# These authors contributed equally to this work.
* To whom correspondence should be addressed.
Received September 8, 2009; Revision received November 5, 2009
Rhodobacter sphaeroides has been intensively studied and provides an excellent model for studying both photosynthesis and membrane development. The photosynthetic apparatus (LH2 and LH1–RC complexes) can be synthesized in large scale and integrated into the intracytoplasmic membrane system under specific conditions, which thus provides us insight to utilize the puc or(and) puf operon to heterologously express recombinant proteins in the intracytoplasmic membrane using Rb. sphaeroides as a novel expression system. However, basal level of expression of puc and puf promoter is uncontrolled. We report the construction of LH2 polypeptide expression vector that contains a reengineered lacIq-puc promoter–lac operator hybrid promoter, which allows the puc operon to be regulated by both IPTG and low oxygen level.
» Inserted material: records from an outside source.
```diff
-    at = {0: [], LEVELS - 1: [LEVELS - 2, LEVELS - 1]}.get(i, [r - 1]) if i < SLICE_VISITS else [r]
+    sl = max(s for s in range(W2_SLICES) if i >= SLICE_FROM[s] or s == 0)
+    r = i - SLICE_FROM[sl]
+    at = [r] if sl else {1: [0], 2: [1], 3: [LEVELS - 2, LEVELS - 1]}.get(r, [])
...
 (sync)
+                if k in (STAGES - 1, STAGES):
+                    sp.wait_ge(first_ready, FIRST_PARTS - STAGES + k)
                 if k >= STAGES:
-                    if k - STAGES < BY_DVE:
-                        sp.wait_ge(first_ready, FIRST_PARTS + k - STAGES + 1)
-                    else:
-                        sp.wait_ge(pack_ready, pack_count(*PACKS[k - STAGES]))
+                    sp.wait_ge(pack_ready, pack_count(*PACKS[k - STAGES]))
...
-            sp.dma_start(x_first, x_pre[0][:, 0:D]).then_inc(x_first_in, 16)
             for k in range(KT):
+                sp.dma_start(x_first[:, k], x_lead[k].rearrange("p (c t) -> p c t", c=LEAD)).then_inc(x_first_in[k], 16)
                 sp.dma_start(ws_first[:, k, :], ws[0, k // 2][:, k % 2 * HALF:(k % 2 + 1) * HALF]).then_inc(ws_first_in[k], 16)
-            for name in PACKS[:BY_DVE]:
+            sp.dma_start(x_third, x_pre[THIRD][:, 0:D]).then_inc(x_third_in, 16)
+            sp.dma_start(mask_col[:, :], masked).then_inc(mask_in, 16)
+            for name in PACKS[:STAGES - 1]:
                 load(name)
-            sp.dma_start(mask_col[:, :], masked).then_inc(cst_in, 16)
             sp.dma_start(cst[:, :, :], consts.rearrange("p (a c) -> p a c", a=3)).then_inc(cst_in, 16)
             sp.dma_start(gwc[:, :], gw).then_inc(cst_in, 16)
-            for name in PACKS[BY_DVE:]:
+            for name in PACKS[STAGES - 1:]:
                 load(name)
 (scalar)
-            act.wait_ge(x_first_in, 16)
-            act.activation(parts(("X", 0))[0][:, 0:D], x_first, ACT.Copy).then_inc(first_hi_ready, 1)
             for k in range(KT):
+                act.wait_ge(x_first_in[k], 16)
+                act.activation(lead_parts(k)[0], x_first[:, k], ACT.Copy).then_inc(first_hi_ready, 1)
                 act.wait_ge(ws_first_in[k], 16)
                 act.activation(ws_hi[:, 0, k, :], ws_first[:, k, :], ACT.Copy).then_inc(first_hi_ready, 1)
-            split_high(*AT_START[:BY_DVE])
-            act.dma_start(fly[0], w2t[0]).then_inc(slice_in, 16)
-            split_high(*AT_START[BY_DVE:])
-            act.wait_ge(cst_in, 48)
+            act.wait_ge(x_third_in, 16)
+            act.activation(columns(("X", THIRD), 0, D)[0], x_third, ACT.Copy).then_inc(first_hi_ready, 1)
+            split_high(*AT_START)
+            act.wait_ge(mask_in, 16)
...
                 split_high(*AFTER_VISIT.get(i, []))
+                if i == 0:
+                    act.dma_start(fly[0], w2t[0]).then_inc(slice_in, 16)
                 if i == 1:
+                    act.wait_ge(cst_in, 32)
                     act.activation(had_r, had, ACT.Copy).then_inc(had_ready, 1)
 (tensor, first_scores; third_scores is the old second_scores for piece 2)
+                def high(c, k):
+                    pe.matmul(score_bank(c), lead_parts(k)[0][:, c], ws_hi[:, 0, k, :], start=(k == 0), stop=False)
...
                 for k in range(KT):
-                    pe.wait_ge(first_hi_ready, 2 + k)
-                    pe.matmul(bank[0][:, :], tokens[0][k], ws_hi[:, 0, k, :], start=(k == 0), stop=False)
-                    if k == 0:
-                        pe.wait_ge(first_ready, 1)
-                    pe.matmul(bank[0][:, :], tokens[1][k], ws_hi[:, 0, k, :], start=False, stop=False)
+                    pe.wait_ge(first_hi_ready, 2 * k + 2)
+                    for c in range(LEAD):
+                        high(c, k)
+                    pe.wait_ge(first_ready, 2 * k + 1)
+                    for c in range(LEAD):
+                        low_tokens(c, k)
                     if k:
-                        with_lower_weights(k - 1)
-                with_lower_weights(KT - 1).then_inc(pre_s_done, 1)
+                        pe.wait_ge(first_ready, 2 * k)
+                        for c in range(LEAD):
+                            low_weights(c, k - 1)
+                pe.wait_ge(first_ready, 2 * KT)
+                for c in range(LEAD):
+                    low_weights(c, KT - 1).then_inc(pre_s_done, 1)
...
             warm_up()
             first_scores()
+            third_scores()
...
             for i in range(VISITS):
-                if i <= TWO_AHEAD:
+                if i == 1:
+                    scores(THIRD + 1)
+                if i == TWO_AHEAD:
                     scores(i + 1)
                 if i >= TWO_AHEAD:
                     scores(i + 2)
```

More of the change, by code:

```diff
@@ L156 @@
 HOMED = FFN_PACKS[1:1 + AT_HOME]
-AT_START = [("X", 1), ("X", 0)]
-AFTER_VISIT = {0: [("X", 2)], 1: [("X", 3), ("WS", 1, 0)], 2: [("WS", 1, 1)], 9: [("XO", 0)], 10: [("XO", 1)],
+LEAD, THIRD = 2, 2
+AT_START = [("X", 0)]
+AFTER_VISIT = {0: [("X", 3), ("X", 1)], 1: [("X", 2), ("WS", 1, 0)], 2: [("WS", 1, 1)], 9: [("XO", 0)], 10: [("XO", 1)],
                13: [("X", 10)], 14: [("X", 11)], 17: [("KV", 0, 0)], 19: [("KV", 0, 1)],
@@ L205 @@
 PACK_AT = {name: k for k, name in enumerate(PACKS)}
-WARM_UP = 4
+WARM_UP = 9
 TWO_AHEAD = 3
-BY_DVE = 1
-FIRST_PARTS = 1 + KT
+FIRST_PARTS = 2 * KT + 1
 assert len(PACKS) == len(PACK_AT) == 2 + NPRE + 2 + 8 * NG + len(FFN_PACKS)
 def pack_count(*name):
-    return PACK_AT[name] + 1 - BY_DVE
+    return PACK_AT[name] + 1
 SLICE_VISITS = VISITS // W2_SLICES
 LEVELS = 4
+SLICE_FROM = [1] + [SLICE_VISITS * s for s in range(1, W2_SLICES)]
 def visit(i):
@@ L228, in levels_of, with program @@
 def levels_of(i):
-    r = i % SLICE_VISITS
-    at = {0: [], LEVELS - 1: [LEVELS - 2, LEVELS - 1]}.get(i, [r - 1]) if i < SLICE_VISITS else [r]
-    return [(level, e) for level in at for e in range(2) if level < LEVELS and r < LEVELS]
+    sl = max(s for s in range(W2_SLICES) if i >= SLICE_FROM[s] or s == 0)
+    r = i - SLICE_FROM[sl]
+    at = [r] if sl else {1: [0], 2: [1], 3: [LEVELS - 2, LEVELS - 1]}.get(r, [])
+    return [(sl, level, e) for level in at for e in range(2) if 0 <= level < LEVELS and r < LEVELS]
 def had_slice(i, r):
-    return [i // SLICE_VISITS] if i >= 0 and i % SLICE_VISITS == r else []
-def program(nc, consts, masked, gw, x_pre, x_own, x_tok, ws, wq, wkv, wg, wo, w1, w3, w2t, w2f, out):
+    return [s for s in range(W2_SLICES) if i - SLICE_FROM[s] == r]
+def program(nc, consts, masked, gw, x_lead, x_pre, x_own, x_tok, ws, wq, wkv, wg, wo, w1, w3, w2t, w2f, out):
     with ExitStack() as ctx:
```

Synthesis of LH2 complexes was completely repressed in the absence of isopropyl β-D-thiogalactoside (IPTG), and the degree of induction was controlled by varying the concentration of IPTG. The optimal concentration of IPTG was determined. SDS-PAGE and Western blot were employed for further analysis. Our results suggest that the reengineered hybrid promoter is efficient to tightly regulate the expression of the puc operon, and our strategy can open up a new approach in the study of the membrane protein expression system.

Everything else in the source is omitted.